**ACTIVITY:**
Only some lines are wanted. Transcribe, exactly, the lines below from the line with "L0_ffn_b1: float32 [64, 256]" up to and including the line with "L0_ffn_ew1: bfloat16 [8, 128, 512]".

**MATERIAL SHOWN:**
━━━━━━

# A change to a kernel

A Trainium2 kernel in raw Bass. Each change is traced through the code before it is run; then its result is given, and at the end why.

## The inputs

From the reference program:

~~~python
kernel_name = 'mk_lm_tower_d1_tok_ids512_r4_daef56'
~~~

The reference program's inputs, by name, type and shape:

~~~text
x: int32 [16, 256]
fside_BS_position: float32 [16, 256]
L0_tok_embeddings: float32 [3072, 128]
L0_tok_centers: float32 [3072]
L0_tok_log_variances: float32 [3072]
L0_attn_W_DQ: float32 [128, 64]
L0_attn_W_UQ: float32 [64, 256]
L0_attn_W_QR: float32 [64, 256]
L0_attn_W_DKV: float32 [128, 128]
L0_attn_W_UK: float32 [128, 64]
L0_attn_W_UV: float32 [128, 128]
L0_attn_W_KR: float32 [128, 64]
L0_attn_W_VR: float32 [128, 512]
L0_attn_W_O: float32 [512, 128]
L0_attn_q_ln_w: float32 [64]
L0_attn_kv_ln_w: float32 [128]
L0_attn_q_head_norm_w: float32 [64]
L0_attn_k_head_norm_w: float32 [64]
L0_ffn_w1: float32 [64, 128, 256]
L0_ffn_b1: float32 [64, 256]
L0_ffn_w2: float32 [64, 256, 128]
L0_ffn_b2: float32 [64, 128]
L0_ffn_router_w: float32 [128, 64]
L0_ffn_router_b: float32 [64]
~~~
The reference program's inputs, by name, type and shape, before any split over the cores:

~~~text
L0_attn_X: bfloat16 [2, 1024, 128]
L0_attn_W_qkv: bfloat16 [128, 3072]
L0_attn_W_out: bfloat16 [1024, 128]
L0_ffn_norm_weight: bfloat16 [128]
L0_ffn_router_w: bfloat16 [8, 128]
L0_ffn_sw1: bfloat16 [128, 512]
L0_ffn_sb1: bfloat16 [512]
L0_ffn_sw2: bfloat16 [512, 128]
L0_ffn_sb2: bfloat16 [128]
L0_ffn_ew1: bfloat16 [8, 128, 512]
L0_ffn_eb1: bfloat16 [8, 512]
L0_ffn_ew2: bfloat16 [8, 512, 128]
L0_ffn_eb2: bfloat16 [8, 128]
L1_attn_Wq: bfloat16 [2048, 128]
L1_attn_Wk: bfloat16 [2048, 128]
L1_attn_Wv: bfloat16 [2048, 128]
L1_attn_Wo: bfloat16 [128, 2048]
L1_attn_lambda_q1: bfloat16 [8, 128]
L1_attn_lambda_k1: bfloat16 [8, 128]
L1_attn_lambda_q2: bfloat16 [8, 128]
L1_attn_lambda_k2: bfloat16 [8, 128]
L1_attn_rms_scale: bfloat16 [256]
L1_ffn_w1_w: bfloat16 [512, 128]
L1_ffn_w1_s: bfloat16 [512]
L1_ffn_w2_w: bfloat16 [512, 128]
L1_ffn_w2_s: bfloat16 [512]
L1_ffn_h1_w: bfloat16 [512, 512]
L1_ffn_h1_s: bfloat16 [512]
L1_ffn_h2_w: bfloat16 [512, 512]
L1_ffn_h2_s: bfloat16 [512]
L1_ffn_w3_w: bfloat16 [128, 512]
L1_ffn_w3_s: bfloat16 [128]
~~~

━━━━━━

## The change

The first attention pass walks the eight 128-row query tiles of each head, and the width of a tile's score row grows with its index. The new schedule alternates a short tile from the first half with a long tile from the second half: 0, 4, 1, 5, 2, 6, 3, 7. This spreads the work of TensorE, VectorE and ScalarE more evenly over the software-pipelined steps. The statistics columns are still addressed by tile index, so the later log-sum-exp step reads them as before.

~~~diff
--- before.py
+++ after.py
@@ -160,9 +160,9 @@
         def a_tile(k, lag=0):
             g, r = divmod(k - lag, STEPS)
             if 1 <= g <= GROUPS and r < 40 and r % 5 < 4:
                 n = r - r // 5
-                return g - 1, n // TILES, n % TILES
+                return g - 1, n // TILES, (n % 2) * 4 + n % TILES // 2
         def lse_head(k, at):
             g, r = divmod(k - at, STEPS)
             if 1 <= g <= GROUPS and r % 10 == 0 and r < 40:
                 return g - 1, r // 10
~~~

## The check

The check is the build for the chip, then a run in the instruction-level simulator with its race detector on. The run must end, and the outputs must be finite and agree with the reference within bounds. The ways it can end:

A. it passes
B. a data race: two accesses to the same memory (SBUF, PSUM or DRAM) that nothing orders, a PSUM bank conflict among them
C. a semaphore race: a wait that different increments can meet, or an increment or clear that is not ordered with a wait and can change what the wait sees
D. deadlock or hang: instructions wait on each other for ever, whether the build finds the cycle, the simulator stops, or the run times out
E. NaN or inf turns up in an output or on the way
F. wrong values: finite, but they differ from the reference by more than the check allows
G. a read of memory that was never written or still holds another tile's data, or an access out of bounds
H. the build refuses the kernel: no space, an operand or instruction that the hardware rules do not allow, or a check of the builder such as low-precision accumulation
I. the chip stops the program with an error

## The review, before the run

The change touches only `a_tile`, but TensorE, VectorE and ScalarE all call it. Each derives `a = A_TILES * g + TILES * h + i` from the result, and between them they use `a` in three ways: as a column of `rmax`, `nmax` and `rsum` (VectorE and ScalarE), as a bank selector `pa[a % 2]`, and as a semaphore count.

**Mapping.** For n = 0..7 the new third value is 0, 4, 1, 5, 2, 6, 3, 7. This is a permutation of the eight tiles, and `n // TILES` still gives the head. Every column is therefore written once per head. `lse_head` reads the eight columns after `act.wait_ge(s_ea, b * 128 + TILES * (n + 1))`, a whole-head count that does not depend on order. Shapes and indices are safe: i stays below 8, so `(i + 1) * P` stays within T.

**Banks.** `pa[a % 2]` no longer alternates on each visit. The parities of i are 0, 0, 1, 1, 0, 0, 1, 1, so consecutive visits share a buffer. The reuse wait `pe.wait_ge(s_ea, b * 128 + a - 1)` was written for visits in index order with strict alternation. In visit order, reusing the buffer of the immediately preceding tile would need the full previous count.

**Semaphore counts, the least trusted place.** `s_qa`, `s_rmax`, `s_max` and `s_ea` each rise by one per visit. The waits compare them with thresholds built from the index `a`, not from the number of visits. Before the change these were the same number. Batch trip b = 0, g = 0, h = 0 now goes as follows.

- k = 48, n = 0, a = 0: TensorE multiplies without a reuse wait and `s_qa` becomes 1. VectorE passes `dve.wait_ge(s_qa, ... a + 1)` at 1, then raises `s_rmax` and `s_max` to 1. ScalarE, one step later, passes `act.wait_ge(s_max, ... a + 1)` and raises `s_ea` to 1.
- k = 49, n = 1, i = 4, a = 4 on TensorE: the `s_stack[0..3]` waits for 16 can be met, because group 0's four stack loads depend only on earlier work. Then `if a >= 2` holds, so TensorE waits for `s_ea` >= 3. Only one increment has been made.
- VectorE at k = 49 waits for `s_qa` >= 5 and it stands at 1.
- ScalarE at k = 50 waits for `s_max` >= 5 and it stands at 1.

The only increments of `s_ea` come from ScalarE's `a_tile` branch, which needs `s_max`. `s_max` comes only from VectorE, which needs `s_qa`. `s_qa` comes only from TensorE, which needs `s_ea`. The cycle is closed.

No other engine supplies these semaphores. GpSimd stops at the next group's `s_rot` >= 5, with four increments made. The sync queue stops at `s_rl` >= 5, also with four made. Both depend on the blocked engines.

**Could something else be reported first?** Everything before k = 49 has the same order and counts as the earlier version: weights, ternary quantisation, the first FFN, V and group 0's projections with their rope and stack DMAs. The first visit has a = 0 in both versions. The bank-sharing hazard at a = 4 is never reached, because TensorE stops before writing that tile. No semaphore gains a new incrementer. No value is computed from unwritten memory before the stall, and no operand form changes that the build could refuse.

━━━━━━

**RESPONSE FOR THIS EXERCISE:**
L0_ffn_b1: float32 [64, 256]
L0_ffn_w2: float32 [64, 256, 128]
L0_ffn_b2: float32 [64, 128]
L0_ffn_router_w: float32 [128, 64]
L0_ffn_router_b: float32 [64]
~~~
The reference program's inputs, by name, type and shape, before any split over the cores:

~~~text
L0_attn_X: bfloat16 [2, 1024, 128]
L0_attn_W_qkv: bfloat16 [128, 3072]
L0_attn_W_out: bfloat16 [1024, 128]
L0_ffn_norm_weight: bfloat16 [128]
L0_ffn_router_w: bfloat16 [8, 128]
L0_ffn_sw1: bfloat16 [128, 512]
L0_ffn_sb1: bfloat16 [512]
L0_ffn_sw2: bfloat16 [512, 128]
L0_ffn_sb2: bfloat16 [128]
L0_ffn_ew1: bfloat16 [8, 128, 512]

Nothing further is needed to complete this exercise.